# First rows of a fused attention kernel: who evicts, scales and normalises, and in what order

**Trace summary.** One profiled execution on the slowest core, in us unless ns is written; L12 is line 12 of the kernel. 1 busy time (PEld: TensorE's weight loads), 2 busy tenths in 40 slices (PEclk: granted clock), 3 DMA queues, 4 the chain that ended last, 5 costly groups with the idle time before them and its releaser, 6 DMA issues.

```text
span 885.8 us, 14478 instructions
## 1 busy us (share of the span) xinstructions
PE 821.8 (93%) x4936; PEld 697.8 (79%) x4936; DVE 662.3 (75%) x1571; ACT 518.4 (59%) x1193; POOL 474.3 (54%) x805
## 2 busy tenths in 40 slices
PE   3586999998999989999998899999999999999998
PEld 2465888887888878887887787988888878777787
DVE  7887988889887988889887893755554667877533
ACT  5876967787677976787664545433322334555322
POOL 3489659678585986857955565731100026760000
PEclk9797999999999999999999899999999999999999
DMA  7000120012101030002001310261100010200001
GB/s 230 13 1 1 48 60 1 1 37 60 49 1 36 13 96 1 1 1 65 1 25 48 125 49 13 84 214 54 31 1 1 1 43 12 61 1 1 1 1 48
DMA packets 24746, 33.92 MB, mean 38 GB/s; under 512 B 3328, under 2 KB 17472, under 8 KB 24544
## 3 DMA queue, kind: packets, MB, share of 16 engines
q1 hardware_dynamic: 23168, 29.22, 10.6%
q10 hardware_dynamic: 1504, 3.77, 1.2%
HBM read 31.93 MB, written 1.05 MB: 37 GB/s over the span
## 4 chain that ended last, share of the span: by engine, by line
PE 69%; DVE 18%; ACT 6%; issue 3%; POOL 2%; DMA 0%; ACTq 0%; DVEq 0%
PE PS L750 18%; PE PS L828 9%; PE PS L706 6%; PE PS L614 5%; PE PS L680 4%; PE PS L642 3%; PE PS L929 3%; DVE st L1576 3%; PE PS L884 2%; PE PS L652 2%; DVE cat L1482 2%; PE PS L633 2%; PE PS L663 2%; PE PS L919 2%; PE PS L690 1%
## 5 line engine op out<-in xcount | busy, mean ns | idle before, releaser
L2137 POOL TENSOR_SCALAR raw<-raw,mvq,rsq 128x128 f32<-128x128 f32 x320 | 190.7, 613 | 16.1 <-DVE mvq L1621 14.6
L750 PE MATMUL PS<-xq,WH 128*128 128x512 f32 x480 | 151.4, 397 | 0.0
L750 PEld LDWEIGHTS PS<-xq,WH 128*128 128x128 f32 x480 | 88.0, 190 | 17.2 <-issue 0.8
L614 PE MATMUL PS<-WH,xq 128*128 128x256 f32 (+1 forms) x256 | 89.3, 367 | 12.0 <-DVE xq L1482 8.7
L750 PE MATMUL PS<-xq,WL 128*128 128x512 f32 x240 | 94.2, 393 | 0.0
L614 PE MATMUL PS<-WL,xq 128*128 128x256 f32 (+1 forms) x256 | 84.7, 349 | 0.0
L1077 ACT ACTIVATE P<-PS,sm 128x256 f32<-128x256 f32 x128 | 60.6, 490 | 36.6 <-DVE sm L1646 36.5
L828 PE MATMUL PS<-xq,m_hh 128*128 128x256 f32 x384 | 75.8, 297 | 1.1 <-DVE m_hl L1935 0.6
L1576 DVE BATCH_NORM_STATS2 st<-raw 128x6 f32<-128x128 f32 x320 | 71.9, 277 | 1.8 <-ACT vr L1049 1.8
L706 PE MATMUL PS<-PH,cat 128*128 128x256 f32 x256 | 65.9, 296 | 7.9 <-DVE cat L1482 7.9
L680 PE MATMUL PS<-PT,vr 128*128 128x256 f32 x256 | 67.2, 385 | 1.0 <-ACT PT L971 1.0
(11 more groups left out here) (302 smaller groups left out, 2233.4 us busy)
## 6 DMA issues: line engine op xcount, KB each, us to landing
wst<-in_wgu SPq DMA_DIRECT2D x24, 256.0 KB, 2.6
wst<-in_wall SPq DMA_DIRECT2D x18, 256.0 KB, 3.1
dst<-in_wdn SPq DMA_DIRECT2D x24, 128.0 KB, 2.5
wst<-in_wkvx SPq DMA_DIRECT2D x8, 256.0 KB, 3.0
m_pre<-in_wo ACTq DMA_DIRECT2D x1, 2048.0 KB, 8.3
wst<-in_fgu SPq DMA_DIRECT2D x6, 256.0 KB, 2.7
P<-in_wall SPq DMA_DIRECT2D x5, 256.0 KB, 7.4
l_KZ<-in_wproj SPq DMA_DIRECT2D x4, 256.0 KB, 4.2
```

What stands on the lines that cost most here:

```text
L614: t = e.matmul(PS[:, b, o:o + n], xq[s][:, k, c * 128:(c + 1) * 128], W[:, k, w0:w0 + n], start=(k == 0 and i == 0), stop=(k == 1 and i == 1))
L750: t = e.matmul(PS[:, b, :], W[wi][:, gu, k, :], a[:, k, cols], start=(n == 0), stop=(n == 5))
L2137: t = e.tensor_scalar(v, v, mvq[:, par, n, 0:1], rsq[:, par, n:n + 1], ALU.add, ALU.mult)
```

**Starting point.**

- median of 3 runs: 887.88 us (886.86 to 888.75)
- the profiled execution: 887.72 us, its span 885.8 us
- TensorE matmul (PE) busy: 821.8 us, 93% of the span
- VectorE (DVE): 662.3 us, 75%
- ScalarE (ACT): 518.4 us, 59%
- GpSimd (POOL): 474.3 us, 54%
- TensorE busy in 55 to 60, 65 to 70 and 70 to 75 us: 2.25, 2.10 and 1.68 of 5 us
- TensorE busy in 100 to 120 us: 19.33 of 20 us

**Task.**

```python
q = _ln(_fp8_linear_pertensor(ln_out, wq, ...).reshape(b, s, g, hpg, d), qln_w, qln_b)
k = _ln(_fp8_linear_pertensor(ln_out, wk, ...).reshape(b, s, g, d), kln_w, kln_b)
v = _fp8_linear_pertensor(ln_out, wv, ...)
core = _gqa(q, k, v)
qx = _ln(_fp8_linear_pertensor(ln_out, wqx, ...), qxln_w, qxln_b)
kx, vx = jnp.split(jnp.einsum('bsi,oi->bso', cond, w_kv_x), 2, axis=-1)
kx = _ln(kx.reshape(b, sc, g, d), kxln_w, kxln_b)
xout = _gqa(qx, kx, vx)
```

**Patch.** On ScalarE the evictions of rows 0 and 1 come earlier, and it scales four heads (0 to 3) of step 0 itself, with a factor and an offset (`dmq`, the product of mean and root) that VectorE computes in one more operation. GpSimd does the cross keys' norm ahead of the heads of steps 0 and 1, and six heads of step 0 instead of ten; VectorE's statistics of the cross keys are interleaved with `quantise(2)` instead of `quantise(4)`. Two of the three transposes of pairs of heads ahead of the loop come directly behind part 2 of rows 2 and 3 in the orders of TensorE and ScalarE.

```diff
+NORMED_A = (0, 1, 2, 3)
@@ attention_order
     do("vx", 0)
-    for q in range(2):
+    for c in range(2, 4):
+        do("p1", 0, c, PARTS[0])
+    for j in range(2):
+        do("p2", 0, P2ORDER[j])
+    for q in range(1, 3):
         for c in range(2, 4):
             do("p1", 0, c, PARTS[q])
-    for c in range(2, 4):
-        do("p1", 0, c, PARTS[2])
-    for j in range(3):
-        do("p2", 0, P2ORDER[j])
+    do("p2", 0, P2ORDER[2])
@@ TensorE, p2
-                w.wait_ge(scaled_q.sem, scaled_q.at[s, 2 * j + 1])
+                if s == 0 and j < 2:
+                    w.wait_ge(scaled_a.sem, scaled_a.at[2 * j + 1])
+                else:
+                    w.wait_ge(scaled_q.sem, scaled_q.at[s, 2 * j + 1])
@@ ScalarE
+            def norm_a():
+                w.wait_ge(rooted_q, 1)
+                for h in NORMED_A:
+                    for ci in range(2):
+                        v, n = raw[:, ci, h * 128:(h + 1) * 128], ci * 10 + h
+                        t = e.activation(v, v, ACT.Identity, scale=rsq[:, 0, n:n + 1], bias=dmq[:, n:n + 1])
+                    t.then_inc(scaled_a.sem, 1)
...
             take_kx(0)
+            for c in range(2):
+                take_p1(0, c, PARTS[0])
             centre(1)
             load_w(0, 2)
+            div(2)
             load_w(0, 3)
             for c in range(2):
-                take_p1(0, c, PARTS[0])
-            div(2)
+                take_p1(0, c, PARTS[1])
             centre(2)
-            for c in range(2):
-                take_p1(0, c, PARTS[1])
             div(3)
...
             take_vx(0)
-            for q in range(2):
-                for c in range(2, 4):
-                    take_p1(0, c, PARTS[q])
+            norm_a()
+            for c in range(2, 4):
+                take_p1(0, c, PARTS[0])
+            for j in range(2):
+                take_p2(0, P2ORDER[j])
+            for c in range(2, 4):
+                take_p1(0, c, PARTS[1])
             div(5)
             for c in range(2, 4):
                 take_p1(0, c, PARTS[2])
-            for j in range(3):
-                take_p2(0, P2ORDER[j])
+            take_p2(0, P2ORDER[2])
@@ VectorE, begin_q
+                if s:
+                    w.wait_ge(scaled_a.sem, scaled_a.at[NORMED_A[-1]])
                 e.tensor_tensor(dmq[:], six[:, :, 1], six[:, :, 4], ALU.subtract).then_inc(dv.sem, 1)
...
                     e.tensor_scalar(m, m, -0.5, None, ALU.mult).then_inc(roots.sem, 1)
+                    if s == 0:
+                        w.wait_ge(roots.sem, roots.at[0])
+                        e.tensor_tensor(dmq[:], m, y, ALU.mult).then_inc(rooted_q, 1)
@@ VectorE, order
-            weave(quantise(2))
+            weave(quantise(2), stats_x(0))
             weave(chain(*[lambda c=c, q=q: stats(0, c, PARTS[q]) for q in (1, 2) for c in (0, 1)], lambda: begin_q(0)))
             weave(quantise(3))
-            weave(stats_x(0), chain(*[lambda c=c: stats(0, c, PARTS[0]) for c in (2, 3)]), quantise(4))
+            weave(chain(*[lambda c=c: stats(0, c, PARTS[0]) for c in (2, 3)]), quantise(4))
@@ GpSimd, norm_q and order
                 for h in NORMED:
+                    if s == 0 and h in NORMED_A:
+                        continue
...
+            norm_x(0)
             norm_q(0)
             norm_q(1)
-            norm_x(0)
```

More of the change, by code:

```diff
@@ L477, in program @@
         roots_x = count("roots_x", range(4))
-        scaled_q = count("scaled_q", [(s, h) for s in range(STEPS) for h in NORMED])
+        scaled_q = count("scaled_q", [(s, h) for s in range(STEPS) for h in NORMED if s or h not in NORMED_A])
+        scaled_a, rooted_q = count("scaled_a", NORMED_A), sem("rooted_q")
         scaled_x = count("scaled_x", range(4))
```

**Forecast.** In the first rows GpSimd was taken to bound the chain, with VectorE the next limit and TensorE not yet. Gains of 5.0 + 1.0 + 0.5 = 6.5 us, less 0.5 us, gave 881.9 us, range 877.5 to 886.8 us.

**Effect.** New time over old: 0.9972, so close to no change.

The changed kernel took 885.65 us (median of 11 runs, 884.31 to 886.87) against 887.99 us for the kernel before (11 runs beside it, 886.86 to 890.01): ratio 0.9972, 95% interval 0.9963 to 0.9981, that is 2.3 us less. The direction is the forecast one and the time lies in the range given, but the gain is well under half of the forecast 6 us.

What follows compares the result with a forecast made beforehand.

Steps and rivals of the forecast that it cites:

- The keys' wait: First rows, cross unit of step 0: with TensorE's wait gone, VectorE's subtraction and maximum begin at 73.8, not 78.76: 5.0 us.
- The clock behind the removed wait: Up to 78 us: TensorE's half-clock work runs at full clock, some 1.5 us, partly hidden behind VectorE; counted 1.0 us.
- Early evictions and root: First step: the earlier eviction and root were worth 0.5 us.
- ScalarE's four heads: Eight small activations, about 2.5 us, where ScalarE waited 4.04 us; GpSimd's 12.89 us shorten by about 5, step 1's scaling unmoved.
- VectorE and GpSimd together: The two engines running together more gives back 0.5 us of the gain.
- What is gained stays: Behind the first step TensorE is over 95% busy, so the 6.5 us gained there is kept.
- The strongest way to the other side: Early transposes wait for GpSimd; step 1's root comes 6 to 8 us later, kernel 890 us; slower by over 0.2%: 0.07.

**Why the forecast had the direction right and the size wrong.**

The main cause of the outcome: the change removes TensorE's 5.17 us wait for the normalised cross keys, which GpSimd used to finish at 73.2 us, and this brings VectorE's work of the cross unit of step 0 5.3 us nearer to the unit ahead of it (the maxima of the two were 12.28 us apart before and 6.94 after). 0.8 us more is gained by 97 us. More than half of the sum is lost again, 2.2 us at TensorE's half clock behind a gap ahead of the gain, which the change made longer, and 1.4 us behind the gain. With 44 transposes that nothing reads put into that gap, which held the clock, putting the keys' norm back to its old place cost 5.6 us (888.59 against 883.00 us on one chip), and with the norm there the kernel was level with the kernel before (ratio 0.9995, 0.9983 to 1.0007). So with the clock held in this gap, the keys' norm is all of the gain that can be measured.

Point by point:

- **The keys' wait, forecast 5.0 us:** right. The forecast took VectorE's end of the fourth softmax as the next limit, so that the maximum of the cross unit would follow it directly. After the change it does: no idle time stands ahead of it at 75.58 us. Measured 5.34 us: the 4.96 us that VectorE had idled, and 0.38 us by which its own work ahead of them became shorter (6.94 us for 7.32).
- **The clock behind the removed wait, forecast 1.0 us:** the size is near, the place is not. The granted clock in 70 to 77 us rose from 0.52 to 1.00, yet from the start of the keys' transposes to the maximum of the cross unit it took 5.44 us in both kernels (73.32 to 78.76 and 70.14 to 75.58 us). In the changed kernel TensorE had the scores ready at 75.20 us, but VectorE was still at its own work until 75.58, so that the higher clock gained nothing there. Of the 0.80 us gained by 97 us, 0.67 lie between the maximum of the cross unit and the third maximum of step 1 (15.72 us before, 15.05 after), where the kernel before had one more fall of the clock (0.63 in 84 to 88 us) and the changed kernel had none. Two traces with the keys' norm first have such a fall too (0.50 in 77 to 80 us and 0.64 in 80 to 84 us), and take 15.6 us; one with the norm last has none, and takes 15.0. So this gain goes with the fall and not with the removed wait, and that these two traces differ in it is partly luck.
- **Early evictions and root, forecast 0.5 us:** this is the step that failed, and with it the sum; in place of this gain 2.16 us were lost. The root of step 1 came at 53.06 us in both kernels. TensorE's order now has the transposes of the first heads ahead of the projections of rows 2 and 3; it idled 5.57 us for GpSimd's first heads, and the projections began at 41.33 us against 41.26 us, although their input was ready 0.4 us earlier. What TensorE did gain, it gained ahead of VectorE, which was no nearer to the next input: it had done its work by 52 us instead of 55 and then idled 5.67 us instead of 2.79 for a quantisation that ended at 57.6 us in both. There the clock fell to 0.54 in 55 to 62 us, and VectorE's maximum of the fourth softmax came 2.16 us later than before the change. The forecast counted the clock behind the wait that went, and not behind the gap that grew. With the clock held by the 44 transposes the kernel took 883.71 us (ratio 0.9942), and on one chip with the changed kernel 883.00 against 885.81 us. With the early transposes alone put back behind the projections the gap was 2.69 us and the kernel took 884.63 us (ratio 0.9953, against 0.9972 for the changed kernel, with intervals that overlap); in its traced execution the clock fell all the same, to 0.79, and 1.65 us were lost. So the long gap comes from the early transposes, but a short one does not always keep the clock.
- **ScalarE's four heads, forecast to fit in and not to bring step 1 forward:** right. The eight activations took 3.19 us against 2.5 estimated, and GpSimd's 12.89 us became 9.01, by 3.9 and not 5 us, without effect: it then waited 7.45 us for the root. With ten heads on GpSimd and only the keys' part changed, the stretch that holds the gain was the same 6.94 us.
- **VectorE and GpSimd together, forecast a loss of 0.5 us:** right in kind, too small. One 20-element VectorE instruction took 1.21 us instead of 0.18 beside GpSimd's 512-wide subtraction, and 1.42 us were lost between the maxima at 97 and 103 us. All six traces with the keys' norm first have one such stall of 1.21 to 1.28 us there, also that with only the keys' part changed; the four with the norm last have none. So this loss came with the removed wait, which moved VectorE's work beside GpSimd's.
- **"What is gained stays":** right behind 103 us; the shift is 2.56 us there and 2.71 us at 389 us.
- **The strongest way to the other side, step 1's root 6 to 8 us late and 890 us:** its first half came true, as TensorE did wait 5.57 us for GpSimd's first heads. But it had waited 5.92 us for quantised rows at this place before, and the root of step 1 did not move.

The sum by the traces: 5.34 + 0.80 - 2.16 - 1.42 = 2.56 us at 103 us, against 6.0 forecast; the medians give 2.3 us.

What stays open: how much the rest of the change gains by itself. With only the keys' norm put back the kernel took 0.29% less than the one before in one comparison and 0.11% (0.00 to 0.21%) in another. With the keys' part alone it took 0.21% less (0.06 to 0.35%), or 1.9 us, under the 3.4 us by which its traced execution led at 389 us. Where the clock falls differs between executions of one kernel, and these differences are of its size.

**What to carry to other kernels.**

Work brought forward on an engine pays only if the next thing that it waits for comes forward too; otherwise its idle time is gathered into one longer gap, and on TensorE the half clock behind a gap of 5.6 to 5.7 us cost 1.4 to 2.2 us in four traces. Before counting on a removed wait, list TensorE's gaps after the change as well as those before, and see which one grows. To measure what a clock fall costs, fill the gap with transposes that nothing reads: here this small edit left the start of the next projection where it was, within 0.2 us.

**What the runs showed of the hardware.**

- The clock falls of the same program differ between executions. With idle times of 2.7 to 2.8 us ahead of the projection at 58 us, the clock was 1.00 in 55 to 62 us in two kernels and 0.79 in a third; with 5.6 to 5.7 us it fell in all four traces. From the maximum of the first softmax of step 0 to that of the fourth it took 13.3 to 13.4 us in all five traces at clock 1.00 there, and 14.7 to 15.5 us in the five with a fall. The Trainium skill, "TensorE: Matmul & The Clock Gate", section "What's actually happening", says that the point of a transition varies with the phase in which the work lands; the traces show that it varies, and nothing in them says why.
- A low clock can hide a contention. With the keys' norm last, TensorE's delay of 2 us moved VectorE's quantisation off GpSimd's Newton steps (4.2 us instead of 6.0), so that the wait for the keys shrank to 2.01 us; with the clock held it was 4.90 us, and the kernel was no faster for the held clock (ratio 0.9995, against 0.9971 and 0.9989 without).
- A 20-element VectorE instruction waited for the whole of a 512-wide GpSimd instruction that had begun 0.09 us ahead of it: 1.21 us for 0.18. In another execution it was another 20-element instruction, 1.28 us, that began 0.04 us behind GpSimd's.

The task -
How many lines of the entries above include the word "element"? Reply with the number alone.

Reply to the task -
2